Quarante opposants condamnées pour complot contre Kais Saied

Le tribunal de première instance de Tunis a infligé des peines de prison de 13 à 66 ans, à l’issue d’un procès inédit pour complot contre le président Kais Saied où étaient jugés une quarantaine d’accusés, dont des opposants connus, ont annoncé samedi 19 avril les médias et un avocat à l’AFP.
Parmi les condamnés se trouvent des personnalités connues de l’opposition, des avocats, des hommes d’affaires. Certains sont emprisonnés depuis leur arrestation il y a deux ans, d’autres en liberté et une partie en exil à l’étranger.
Les accusés ont été jugés coupables à divers degrés de complot contre la sûreté de l’État et d’adhésion à un groupe terroriste, a précisé un responsable du Parquet antiterroriste qui a donné l’information sans détails aux médias dont la radio Jahwara FM.
Les figures politiques, comme Issam Chebbi, chef du parti social-démocrate Joumhouri, Jawhar Ben Mbarek, co-fondateur de la principale coalition d’opposants Front de Salut National, et l’ex-ministre du Courant démocrate (centriste) Ghazi Chaouachi, ainsi que l’avocat Ridha Belhaj et la militante des droits Chaïma Issa ont tous écopé de 18 ans de prison, a précisé à l’AFP l’avocat Abdessatar Messaoudi.
L’ancien dirigeant du parti Ettakatol (social-démocrate) Khayam Turki a été condamné à 48 ans de réclusion tandis que la peine la plus lourde de 66 ans a été infligée à Kamel Eltaïef, un homme d’affaires influent, a ajouté Me Messaoudi, défenseur de deux accusés.
Vendredi, lors de la dernière audience de ce procès, sans précédent par le nombre d’accusés et les chefs d’inculpation, des avocats de la défense, comme Samia Abbou, ont dénoncé une mascarade quand le juge a terminé la lecture de l’acte d’accusation et mis sa décision en délibéré, sans réquisitoire ni plaidoiries de la défense.
L’audience dont les journalistes internationaux et les diplomates étrangers étaient exclus, contrairement aux deux précédentes, a été particulièrement houleuse et tenue sous haute surveillance policière. Des contacts suspects avec certaines ambassades étaient reprochés à plusieurs accusés.
Pour l’avocate Haifa Chebbi, fille de l’homme politique Ahmed Nejib Chebbi (frère de Issam), l’un des accusés laissés en liberté, c’est un verdict préparé à l’avance, sans surprise.
Je suis triste pour la justice en Tunisie et l’état des libertés, a-t-elle déclaré samedi à l’AFP, sans pouvoir donner d’information sur la peine infligée à son père.
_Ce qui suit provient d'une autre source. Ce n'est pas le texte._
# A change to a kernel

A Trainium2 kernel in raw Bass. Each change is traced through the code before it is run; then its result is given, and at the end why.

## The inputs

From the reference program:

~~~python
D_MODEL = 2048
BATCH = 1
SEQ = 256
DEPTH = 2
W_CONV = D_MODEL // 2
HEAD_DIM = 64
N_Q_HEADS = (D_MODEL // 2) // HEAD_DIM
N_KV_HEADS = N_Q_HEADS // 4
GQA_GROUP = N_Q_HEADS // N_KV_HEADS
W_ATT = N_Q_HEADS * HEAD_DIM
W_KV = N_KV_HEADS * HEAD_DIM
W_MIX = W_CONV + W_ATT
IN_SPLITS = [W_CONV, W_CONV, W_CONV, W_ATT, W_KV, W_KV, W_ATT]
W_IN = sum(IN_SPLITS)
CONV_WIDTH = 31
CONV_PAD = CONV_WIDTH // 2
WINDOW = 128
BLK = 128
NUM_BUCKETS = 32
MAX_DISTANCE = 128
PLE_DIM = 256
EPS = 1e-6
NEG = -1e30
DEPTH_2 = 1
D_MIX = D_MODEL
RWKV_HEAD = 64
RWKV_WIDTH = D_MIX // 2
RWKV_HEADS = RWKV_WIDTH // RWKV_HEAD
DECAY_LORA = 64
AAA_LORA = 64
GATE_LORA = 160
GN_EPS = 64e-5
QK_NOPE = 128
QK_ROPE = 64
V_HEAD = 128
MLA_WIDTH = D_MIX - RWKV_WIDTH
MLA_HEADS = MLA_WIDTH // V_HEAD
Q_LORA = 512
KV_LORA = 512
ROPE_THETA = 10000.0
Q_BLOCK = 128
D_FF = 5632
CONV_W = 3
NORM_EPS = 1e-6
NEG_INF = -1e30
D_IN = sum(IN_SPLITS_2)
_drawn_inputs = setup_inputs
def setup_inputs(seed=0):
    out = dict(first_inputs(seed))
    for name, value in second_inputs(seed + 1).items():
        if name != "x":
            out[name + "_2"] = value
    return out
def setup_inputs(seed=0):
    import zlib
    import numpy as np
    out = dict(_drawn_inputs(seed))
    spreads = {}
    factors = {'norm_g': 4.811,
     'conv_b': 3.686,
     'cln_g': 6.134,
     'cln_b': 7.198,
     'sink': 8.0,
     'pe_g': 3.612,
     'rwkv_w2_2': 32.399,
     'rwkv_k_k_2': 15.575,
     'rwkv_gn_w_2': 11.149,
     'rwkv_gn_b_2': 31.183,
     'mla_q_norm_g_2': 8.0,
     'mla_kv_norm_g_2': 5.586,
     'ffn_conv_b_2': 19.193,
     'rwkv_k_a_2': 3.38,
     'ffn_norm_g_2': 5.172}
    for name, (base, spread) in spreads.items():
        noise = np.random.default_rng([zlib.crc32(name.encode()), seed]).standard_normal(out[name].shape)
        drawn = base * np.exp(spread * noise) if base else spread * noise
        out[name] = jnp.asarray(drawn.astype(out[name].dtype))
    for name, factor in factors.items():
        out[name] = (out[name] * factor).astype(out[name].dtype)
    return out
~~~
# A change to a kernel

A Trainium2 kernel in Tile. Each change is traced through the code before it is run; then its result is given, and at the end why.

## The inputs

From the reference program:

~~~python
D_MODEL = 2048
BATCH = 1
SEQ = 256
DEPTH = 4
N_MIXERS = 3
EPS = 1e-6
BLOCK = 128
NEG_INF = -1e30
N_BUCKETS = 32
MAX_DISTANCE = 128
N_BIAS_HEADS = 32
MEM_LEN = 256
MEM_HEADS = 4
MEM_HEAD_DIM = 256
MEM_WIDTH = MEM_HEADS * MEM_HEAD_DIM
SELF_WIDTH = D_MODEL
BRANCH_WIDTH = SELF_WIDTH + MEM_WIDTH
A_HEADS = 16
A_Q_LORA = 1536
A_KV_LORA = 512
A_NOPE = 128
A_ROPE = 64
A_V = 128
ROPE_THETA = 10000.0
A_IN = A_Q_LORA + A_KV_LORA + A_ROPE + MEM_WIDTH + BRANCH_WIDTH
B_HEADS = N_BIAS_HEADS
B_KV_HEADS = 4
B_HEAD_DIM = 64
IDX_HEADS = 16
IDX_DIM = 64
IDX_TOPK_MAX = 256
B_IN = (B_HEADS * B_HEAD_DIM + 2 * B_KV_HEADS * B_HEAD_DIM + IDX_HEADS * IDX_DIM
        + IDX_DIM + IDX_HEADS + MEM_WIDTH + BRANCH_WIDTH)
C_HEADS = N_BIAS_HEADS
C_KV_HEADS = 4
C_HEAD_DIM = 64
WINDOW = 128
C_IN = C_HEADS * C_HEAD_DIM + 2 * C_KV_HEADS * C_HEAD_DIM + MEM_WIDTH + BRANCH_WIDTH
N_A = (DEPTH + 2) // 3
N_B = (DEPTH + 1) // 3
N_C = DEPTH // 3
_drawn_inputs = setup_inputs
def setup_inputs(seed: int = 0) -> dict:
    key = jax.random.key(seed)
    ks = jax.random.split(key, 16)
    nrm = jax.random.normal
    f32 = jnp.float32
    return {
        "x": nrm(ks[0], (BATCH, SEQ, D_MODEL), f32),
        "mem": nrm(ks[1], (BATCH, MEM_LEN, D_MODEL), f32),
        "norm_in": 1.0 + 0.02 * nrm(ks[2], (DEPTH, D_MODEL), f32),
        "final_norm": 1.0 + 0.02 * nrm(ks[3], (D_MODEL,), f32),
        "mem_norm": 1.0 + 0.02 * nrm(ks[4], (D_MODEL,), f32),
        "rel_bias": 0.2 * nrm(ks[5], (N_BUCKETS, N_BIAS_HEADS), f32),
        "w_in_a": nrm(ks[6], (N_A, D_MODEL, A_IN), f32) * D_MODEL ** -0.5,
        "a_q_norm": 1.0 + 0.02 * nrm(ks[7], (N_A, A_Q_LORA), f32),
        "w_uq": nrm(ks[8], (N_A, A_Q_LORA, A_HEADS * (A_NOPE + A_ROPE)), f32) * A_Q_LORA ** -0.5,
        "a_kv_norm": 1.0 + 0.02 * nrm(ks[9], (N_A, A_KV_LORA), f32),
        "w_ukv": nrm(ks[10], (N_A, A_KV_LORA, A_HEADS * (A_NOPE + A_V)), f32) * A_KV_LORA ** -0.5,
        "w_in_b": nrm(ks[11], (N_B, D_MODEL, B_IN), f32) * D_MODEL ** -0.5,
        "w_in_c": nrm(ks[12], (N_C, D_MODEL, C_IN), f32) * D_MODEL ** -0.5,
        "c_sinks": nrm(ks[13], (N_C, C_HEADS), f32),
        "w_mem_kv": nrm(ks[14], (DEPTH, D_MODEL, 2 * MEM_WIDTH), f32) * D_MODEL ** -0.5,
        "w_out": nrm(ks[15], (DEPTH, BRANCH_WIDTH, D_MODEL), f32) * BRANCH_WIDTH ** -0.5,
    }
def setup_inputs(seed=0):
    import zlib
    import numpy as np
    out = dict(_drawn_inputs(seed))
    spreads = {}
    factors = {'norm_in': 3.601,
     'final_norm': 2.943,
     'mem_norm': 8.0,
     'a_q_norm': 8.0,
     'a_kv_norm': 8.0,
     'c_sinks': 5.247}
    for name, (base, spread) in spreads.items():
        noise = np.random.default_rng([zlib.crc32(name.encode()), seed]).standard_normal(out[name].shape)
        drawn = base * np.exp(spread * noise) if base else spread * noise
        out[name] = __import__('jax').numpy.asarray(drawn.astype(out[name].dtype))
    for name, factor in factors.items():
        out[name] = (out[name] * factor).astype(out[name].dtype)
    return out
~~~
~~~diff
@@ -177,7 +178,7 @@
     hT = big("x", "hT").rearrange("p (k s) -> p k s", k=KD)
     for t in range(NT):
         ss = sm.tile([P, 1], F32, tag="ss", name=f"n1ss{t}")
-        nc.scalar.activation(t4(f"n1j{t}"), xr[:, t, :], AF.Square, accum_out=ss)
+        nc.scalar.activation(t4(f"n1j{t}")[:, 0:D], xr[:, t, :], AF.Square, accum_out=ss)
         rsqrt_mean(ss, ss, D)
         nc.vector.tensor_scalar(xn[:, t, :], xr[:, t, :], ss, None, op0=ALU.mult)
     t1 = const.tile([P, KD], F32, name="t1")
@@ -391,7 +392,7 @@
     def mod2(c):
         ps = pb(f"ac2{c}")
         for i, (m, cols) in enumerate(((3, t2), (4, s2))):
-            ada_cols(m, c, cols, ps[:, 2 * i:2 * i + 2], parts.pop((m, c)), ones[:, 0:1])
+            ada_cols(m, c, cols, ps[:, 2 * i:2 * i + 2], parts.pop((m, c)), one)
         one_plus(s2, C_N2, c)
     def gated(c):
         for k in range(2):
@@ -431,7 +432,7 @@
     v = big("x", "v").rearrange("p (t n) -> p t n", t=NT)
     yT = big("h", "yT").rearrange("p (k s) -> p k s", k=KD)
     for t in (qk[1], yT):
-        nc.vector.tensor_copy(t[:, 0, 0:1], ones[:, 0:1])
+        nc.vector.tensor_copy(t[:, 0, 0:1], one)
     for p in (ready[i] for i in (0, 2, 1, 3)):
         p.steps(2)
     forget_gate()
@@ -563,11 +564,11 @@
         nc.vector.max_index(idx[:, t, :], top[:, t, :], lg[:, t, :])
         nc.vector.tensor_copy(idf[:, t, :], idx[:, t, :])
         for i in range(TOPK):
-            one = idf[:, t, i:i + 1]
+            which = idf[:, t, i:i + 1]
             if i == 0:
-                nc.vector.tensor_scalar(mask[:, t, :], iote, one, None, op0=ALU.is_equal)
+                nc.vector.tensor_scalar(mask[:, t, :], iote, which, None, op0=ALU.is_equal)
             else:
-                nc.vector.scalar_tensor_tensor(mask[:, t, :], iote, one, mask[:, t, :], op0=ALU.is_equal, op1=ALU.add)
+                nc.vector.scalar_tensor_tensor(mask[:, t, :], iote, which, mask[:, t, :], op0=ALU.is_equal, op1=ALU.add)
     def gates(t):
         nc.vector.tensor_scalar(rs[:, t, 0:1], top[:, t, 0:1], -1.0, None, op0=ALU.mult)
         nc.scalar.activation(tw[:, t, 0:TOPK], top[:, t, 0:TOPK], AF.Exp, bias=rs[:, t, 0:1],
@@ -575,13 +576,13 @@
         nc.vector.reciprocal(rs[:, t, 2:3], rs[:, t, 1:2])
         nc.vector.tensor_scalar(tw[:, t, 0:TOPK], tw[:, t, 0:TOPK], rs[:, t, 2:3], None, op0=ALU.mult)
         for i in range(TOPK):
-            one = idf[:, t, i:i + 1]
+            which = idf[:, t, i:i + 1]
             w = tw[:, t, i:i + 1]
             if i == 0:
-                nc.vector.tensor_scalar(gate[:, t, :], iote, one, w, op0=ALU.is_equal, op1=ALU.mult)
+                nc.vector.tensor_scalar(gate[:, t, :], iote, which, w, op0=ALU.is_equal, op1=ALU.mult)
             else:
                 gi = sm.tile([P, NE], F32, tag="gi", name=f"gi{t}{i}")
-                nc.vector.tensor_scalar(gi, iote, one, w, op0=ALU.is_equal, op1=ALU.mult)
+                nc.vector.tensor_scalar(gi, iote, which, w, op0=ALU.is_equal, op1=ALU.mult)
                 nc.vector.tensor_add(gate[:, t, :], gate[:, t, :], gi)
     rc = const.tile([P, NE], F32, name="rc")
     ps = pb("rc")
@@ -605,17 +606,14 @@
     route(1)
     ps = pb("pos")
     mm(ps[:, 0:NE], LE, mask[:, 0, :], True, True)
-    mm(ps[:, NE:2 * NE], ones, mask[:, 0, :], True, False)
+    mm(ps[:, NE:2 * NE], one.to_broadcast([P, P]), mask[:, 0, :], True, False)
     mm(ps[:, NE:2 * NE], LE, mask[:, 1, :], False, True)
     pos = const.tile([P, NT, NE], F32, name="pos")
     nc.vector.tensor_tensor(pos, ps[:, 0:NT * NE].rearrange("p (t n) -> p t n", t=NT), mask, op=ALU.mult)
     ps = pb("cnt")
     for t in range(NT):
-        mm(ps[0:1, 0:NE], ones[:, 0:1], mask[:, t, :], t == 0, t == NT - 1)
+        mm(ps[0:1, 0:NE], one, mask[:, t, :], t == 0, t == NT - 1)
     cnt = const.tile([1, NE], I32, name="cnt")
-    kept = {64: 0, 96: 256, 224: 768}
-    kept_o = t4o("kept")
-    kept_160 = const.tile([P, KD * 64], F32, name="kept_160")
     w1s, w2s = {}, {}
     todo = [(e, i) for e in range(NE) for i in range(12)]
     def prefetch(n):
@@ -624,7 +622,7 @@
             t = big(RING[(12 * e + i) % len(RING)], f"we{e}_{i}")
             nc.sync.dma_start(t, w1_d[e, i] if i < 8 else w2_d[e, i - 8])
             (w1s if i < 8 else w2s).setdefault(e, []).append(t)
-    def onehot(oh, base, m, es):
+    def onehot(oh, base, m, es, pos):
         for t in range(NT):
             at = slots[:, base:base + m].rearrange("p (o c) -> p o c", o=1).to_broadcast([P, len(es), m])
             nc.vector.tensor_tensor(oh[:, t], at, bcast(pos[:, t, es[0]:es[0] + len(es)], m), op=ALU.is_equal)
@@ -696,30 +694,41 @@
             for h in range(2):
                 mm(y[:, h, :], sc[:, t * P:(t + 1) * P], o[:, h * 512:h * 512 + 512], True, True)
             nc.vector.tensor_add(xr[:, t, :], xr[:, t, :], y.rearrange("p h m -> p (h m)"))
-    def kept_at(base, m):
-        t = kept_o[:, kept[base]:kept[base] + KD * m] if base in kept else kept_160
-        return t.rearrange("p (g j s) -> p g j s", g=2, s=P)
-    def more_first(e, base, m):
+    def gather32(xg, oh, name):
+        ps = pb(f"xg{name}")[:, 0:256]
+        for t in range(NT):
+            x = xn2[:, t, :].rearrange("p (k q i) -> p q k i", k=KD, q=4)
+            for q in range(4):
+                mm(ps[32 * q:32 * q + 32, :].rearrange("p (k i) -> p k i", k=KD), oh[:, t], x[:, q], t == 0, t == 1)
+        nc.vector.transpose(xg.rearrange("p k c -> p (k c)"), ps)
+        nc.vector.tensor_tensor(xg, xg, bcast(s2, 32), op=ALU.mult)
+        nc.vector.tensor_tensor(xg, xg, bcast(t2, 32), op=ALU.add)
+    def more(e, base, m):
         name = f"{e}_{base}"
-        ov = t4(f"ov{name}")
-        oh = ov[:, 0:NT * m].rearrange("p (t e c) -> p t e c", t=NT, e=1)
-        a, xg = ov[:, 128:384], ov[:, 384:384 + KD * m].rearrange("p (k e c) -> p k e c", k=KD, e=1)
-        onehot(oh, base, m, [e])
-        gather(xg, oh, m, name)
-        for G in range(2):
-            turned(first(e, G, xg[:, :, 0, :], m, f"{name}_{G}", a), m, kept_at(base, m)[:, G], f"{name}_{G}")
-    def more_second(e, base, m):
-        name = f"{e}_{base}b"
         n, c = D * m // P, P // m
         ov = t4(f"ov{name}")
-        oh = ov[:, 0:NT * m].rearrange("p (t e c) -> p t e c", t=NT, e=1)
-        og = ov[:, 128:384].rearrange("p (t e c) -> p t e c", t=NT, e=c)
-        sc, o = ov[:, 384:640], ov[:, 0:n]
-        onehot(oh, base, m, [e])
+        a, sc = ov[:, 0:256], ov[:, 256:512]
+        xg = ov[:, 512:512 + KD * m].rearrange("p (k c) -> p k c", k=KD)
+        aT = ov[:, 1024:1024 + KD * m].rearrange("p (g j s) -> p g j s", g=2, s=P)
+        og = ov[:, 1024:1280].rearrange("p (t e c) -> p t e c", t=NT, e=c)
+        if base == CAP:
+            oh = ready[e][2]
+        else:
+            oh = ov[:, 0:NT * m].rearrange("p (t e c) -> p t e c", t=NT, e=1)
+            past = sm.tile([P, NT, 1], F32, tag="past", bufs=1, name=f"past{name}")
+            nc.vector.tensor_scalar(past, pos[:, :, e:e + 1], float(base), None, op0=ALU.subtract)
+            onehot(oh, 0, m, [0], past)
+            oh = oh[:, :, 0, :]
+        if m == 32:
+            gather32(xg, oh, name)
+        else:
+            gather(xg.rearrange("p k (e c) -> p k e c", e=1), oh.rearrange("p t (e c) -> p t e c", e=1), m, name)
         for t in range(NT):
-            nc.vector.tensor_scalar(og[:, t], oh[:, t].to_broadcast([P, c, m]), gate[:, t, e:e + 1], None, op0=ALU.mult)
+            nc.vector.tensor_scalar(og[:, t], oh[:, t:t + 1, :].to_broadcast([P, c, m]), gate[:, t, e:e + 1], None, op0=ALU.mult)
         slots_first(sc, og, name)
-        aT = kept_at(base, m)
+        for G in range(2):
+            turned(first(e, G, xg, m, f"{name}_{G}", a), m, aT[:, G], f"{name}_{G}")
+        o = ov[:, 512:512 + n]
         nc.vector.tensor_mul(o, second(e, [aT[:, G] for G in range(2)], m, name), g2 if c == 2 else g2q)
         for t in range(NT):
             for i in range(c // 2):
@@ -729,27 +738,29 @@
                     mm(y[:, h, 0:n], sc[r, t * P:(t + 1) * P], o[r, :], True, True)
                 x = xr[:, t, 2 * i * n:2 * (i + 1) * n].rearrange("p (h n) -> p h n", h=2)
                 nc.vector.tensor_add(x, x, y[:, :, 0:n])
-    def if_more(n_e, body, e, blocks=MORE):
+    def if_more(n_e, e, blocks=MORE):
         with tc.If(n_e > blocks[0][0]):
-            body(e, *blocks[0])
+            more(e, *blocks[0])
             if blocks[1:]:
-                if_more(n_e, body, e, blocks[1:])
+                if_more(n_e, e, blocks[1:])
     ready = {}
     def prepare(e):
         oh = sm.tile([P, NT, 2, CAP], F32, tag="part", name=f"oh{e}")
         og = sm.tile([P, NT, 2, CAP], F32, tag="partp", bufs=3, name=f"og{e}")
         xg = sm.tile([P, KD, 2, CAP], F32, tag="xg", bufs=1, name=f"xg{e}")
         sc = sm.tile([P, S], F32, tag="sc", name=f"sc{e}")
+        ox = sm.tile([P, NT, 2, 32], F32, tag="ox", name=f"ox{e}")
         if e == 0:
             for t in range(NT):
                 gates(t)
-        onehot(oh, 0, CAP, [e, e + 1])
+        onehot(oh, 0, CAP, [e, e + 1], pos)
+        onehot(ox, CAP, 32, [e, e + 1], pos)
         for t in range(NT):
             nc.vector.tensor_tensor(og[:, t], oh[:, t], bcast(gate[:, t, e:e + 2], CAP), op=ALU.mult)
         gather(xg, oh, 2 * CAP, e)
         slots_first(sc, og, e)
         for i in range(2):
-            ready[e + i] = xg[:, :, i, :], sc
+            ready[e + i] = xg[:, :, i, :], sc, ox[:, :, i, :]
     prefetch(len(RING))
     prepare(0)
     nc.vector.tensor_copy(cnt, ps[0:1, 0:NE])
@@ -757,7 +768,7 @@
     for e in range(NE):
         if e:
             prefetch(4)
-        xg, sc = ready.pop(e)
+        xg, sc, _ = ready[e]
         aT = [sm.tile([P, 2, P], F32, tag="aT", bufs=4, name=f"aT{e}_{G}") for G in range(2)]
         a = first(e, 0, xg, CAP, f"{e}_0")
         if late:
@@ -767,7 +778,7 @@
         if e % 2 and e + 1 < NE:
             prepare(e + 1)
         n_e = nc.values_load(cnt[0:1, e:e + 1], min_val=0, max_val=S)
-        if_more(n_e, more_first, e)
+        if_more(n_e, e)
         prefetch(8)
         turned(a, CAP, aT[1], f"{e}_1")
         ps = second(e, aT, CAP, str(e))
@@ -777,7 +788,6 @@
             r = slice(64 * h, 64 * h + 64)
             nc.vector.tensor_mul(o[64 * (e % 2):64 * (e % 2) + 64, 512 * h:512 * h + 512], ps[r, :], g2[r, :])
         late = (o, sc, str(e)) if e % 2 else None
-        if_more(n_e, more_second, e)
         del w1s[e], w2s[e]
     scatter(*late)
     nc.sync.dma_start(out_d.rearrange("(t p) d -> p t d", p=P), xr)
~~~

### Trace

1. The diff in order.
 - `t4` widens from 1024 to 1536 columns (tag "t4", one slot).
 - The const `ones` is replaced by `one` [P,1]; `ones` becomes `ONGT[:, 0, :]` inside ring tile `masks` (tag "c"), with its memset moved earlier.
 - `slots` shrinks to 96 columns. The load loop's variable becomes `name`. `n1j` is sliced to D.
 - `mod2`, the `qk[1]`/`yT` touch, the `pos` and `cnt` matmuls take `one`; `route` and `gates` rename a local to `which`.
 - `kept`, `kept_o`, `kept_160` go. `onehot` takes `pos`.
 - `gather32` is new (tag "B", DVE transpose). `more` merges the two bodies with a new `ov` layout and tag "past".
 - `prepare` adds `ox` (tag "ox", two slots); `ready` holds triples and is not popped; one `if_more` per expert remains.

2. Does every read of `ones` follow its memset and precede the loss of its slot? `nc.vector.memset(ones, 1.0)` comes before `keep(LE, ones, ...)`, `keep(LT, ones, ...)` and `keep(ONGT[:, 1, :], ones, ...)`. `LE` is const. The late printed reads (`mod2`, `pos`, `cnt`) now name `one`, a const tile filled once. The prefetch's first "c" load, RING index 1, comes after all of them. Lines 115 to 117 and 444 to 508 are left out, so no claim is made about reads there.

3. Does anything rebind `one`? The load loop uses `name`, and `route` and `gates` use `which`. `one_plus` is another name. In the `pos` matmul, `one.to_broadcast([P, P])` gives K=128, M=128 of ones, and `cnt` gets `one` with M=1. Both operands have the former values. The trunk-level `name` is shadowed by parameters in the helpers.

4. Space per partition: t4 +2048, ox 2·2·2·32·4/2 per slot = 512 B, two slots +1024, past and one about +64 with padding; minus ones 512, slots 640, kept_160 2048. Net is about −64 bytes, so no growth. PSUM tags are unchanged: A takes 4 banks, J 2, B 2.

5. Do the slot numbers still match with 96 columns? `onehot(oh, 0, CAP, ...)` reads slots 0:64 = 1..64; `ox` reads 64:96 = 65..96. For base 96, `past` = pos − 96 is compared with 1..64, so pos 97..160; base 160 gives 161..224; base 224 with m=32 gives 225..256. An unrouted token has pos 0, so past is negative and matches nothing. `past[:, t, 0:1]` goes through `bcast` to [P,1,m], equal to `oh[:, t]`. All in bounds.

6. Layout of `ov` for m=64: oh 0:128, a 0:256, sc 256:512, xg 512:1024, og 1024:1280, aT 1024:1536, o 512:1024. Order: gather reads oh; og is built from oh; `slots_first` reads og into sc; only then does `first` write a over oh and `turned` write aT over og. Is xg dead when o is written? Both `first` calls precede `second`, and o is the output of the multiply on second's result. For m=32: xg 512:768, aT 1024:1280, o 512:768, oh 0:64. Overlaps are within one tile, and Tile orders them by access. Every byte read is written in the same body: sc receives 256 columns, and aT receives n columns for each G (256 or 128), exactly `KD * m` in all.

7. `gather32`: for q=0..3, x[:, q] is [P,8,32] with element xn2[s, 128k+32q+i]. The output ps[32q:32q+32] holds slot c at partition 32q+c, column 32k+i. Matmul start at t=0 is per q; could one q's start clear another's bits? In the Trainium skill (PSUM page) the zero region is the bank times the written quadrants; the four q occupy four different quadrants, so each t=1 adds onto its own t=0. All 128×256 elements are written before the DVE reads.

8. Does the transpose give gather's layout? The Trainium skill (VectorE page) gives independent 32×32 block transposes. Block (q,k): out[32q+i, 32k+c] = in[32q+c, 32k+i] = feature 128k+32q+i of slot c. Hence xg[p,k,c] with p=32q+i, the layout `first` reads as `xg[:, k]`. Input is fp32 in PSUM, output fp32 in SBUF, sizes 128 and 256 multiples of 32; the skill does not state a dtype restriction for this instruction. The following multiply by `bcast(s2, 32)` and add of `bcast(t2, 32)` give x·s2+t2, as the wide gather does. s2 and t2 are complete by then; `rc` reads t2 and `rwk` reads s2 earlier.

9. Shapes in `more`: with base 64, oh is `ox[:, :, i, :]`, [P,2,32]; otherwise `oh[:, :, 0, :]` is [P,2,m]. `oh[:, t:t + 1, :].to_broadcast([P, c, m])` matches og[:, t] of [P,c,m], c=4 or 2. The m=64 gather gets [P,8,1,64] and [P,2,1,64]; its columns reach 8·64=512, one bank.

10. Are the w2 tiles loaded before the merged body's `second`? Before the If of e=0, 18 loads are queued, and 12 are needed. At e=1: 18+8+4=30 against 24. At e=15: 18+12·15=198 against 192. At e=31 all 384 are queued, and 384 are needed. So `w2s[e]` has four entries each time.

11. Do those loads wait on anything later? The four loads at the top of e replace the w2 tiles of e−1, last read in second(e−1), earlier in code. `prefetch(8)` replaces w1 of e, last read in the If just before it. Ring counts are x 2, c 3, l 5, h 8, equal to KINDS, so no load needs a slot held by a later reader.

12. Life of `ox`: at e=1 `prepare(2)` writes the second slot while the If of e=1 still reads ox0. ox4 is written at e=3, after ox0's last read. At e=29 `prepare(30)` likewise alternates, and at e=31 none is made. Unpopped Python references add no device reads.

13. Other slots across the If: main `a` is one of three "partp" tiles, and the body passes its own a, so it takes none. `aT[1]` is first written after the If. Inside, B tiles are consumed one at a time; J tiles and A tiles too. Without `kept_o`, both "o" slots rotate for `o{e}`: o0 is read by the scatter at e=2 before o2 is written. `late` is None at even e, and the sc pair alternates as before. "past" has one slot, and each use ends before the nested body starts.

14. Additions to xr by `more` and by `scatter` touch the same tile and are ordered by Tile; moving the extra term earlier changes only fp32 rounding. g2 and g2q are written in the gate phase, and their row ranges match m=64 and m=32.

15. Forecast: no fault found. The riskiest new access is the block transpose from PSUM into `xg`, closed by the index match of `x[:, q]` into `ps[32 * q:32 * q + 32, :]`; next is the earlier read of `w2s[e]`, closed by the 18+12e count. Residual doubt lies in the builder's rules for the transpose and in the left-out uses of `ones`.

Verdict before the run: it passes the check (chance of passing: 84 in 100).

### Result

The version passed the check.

L’un des condamnés par contumace, Kamel Jendoubi, a dénoncé un assassinat judiciaire. C’est un ordre politique exécuté par des juges aux ordres, des procureurs complices et une ministre de la Justice, bras armé d’un autocrate paranoïaque, a fustigé ce militant des droits humains et ancien ministre.
Pour l’analyste Hatem Nafti, un acquittement aurait nié le narratif conspirationniste sur lequel repose le régime depuis 2021. Sur X, il a souligné que ce récit reste accepté par une partie importante de la population en raison, selon lui, de la mise au pas de la plupart des médias et de l’emprisonnement de nombreux journalistes.
Des dizaines de politiciens, avocats, militants des droits et chroniqueurs connus ont été arrêtés à partir du printemps 2023, en vertu d’un décret réprimant la diffusion de fausses nouvelles, à l’interprétation très large.
Le procès dit du complot s’est ouvert le 4 mars avec des accusés en détention censés s’exprimer en visioconférence. Leurs avocats ont exigé, sans l’obtenir, leur présence au tribunal, malgré une grève de la faim observée par six d’entre eux.
La défense a critiqué un dossier vide tandis que l’ONG Human Rights Watch a affirmé que le procès se tenait dans un contexte répressif où le président instrumentalise le système judiciaire pour s’en prendre aux opposants et dissidents.